Council OKs Nearly $1M More Than Taxpayers Were Told for Soccer Field Turf

Bill Pearl

On Sept. 8, the City Council voted 9-0 to approve a FY 21 City Hall spending budget that quietly allocates $2.35 million – an increase of 56% from $1.5 million city management proposed in February and March 2020 – to install an artificial turf soccer field in El Dorado Park West along Studebaker Rd. north of Willow St.

City staff recently put the El Dorado Park artificial turf field project out to bid and set an Oct. 2 due date for responses. City staff will evaluate the bids received and bring staff’s decision on the best bid to the City Council for voted approval in the coming weeks or months.

What accounts for the $850.000 (56%) taxpayer cost increase? “The additional budget need was discovered once we had a detailed design and updated cost estimates to go along with it. In addition, a combination of escalation and ADA design requirements contributed to the cost increases,” says Nancy Villasenor, the City’s Capital Projects Coordinator.

Villasenor says the artificial turf field’s FY21 budgeted cost increased despite eliminating items from the project scope These include eliminating “electrical conduit and panel upgrades for future sports field lighting, elimination of one goal stop (the one nearest to the parking lot remains), eliminating concrete pads for the decorative boulders, and reducing a 6’ fence to a 4’ fence. There were also plans to plant shrubs around some of the boulder clusters and that was removed as well.”

The artificial turf field, controversial from its inception, has pitted park protection advocates, neighborhood residents and taxpayers against city staff, some soccer advocates and Councilwoman Mungo. (To date, Councilwoman Mungo hasn’t mentioned the El Dorado Park artificial turf soccer field cost increase from $1.5 million to $2.35 million in her “Neighborly News” newsletters.)

Shortly after the Council budget vote, this writer made a request under the CA Public Records Act for various records related to the cost increase. As of our publication date, the City of Long Beach hasn’t produced records requested that would shed light on the process.”

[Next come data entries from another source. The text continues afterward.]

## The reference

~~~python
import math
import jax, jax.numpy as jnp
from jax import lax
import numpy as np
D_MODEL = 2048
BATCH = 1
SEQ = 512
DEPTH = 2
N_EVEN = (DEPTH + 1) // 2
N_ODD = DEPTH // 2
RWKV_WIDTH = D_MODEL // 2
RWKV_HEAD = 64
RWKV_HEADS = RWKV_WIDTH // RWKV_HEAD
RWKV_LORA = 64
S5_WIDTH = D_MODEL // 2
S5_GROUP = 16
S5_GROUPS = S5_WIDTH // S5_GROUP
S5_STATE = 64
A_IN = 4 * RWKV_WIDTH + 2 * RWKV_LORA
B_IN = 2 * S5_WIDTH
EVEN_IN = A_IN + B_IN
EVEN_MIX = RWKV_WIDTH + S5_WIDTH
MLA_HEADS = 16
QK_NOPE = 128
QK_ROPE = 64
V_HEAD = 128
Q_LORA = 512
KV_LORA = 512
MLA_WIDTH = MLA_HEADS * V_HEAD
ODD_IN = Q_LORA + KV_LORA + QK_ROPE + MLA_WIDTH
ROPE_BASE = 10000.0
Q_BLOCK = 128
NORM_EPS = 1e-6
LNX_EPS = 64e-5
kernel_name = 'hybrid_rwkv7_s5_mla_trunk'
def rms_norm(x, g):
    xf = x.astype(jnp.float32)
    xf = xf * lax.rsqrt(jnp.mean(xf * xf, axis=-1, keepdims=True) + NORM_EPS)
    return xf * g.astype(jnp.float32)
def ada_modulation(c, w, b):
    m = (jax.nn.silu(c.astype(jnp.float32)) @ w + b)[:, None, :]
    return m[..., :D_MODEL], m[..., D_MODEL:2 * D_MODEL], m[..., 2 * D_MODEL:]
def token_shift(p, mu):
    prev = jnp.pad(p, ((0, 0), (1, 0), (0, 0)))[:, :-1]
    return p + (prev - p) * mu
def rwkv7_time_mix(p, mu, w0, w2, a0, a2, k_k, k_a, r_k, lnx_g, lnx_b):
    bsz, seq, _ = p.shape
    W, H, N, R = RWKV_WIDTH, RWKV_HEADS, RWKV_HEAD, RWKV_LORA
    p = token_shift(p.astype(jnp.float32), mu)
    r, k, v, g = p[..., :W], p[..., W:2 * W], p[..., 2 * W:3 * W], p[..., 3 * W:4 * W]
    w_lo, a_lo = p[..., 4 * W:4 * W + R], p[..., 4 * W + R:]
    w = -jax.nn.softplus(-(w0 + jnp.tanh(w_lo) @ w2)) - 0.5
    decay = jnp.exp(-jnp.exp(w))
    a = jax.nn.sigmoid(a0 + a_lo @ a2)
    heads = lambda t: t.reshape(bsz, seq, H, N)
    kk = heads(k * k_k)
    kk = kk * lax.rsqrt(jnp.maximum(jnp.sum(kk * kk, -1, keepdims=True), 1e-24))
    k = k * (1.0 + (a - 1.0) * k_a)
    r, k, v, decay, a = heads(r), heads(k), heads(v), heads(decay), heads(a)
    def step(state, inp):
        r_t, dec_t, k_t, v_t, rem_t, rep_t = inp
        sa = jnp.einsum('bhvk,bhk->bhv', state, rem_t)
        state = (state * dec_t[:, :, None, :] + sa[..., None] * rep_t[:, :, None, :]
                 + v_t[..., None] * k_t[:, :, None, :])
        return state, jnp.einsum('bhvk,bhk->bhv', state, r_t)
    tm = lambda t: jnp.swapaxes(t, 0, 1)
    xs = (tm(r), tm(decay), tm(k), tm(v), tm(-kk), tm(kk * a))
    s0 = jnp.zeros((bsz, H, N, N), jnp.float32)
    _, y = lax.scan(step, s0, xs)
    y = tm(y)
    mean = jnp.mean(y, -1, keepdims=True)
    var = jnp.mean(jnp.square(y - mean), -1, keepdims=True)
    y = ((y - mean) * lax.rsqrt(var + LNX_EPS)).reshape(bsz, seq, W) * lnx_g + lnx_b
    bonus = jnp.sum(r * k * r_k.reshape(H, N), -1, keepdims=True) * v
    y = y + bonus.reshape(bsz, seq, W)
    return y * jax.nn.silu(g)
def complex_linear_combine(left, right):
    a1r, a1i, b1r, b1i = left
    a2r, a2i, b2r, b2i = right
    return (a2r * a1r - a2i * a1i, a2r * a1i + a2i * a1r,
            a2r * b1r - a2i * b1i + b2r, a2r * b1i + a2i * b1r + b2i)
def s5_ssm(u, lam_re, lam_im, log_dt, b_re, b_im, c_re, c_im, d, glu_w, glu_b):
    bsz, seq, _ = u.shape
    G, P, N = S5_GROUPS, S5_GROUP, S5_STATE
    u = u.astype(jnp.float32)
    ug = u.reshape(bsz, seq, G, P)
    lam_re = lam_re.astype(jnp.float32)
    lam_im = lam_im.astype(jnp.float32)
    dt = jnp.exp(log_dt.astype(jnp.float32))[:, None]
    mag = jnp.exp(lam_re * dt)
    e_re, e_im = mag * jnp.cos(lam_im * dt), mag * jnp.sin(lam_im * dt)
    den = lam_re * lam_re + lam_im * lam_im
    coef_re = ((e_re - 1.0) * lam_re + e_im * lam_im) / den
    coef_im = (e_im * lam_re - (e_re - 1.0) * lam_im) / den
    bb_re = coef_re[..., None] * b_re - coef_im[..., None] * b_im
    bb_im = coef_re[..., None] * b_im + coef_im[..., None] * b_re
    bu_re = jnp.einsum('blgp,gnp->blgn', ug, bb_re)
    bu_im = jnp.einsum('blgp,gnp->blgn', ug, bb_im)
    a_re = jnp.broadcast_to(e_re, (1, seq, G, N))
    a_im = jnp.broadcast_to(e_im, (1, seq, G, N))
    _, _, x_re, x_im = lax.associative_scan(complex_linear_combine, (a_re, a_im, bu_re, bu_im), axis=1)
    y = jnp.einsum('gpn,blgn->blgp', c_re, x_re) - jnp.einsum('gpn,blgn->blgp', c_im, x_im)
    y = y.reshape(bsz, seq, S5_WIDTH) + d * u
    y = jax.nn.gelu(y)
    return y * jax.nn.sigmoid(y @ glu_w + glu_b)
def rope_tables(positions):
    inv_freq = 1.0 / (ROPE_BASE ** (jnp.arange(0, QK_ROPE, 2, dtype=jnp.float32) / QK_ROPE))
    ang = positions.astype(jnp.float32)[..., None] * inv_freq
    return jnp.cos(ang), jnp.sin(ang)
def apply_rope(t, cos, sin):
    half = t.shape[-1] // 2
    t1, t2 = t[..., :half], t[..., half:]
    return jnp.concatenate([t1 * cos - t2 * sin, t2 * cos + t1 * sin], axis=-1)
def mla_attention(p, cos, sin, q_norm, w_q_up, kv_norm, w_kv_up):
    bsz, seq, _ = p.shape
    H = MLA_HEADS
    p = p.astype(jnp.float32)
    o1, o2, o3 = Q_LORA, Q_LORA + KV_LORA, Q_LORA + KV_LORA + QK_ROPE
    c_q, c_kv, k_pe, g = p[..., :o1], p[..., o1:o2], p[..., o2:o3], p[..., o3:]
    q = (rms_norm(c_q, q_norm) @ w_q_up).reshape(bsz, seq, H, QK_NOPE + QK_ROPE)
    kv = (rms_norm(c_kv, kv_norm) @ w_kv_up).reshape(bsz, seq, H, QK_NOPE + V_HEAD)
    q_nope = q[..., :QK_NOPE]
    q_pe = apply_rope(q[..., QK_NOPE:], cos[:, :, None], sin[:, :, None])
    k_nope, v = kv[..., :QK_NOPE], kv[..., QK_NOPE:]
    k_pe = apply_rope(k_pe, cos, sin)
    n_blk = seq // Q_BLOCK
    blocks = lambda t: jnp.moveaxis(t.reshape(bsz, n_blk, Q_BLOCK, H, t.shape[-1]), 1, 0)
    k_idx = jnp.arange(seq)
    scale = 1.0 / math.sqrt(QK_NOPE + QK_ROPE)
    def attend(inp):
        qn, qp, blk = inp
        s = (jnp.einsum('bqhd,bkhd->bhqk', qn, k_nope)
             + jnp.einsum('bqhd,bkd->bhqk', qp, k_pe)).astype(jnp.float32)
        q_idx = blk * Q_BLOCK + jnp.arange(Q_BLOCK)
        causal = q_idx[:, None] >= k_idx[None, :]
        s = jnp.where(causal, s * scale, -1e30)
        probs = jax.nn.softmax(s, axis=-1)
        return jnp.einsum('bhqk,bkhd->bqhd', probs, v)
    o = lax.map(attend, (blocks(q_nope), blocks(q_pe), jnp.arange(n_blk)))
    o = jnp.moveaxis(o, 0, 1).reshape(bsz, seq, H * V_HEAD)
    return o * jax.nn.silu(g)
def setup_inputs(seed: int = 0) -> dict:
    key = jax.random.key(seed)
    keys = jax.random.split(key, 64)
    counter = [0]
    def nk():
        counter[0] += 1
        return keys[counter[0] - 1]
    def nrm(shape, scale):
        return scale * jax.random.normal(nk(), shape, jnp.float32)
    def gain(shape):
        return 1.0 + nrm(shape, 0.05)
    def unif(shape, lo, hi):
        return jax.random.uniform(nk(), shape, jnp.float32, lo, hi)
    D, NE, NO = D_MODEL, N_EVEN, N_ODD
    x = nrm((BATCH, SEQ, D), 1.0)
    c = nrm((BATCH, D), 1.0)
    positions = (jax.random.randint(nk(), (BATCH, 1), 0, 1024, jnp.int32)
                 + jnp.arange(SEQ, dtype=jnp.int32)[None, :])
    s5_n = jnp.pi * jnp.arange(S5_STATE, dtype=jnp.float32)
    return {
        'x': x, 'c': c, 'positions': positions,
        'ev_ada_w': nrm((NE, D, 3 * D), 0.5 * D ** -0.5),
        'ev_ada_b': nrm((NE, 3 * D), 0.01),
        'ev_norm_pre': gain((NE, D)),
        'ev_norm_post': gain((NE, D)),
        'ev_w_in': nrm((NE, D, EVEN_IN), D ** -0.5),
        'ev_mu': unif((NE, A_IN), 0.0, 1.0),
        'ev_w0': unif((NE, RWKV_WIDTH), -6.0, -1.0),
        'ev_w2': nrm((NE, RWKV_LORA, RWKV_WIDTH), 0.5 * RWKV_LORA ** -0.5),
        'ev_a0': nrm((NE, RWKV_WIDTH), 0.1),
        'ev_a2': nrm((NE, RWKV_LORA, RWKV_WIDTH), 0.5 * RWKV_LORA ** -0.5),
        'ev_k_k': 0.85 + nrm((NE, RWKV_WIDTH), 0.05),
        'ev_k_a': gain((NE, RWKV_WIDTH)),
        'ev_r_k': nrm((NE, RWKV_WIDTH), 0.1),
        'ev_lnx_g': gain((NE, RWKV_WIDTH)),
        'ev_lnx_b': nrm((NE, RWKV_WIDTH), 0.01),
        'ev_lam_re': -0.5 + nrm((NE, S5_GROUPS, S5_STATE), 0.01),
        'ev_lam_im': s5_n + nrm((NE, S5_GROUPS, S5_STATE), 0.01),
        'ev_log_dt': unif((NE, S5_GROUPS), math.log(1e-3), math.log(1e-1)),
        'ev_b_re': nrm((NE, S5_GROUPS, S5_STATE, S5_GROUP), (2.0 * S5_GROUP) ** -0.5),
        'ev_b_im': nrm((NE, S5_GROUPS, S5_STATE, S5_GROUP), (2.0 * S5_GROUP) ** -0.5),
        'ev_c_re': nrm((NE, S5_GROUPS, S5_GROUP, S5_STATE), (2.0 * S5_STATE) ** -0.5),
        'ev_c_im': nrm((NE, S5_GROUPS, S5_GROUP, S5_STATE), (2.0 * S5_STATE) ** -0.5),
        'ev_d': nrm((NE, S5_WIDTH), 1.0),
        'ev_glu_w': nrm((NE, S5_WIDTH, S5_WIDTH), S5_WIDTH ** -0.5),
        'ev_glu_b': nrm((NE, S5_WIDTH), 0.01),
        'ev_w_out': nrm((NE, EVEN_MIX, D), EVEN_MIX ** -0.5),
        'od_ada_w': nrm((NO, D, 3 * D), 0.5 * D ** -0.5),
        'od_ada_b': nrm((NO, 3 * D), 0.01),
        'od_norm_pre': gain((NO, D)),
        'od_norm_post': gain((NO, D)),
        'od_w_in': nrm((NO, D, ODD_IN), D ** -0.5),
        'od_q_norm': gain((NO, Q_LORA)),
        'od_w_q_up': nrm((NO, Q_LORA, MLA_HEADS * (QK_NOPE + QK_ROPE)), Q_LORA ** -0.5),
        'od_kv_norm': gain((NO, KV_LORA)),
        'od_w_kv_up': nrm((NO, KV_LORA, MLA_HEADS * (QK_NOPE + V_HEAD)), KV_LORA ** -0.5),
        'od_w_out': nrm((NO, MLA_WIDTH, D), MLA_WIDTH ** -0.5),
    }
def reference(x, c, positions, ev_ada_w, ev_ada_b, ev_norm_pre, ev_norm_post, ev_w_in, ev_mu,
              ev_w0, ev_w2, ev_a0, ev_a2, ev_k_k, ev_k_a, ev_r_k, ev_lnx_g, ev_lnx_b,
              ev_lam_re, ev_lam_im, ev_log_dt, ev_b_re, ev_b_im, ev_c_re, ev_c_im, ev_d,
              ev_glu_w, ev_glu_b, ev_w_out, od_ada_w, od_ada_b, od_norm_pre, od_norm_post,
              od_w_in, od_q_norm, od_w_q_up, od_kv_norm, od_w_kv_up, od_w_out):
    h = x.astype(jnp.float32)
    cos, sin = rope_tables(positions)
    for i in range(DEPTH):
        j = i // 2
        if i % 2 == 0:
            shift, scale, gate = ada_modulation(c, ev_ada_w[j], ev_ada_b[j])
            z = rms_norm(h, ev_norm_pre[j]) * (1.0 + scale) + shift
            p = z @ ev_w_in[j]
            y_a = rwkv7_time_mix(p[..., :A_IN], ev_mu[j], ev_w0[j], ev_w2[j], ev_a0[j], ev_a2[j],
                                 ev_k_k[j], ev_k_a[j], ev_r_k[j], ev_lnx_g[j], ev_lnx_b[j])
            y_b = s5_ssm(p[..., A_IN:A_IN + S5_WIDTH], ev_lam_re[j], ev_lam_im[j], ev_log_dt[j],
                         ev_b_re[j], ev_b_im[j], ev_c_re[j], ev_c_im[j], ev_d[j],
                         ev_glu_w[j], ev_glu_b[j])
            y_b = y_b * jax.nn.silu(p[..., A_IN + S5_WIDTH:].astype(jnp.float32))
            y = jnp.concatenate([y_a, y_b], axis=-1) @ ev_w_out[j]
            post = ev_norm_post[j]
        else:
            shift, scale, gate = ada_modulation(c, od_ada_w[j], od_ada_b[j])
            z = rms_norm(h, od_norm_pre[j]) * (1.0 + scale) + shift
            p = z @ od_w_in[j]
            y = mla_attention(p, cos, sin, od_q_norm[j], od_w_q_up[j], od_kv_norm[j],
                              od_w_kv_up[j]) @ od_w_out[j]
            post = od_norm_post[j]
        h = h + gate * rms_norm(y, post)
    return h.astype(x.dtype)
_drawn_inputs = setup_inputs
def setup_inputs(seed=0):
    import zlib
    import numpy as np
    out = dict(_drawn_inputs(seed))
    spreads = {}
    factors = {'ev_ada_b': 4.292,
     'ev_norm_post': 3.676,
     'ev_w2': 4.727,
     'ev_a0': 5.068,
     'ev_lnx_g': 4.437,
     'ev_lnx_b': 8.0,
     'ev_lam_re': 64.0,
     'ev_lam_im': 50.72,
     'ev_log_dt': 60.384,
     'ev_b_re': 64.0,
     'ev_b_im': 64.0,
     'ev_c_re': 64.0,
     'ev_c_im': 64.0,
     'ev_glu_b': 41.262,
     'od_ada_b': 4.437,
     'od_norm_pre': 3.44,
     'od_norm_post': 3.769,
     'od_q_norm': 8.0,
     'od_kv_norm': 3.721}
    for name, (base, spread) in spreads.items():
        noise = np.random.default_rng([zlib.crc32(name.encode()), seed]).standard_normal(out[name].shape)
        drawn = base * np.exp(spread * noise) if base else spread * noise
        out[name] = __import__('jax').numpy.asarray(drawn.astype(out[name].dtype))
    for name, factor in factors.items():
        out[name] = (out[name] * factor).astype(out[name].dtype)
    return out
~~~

Parks/Rec staff contends replacing natural grass turf with synthetic turf on soccer fields has several benefits, including providing a playing surface that addresses field safety issues and enhances playability to meet demand” and would mean less “down time” for soccer fields.

On a Feb. 18, 2020 Council agenda item on FY19 budget performance – when management proposed allocating $1.5 million for artificial turf soccer – opponents included veteran park protection advocate Ann Cantrell.

Cantrell supported a new soccer field but said it should be natural, not artificial turf.  She cited a playability issue -- that artificial turf fields get much hotter for players -- and added that the plastic grass can’t be cooled using reclaimed water.

Eastside Voice president (and former 5th  District  Council candidate) Corliss Lee said the $1.5 million could be better used for repairs needed elsewhere in El Dorado Park.

Jon Schultz supported plans for the artificial turf field.

The city has installed artificial turf fields at four other LB parks: Seaside Park, AdmiralKidd Park, the Drake-Chavez Park greeenbelt and Molina Park. Like those fields, the El Dorado Park artificial turf soccer field will use cork and sand fill, not “crumb rubber” (the latter prompted public pushback and led to a 2015 Parks/Recreation Commission majority vote to recommend cork/sand fill.)

On March 17, 2020, city staff cited emerging COVID-19 economic impacts in seeking to delay a Council vote on over a hundred management planned budget adjustments. Among them was a line item proposing to spend $1.5 million from FY19 Measure A sales tax “surplus” (sums City Hall collected beyond what it expected) to fund the El Dorado Park artificial turf field.  The council agreed and voted 9-0 to lay the entire agenda item over to a future council meeting.

In August 2020, the $2.35 million cost figure quietly surfaced in management’s proposed FY21 budget.

The budget proposed a number of cuts to taxpayer services, but no councilmember(s) publicly opposed the $850,000 taxpayer cost increase to the already costly $1.5 million El Dorado Park artificial turf soccer field.

The council debated, amended and tweaked other aspects of the management/mayor proposed FY21 budget, but not the $2.35 million El Dorado Park artificial turf item.

Unless changed by a council majority, a forthcoming council vote can now approve a management-recommended bid to install the artificial turf field.

Bill Pearl publishes lbreport.com, an online local news source since August 2000.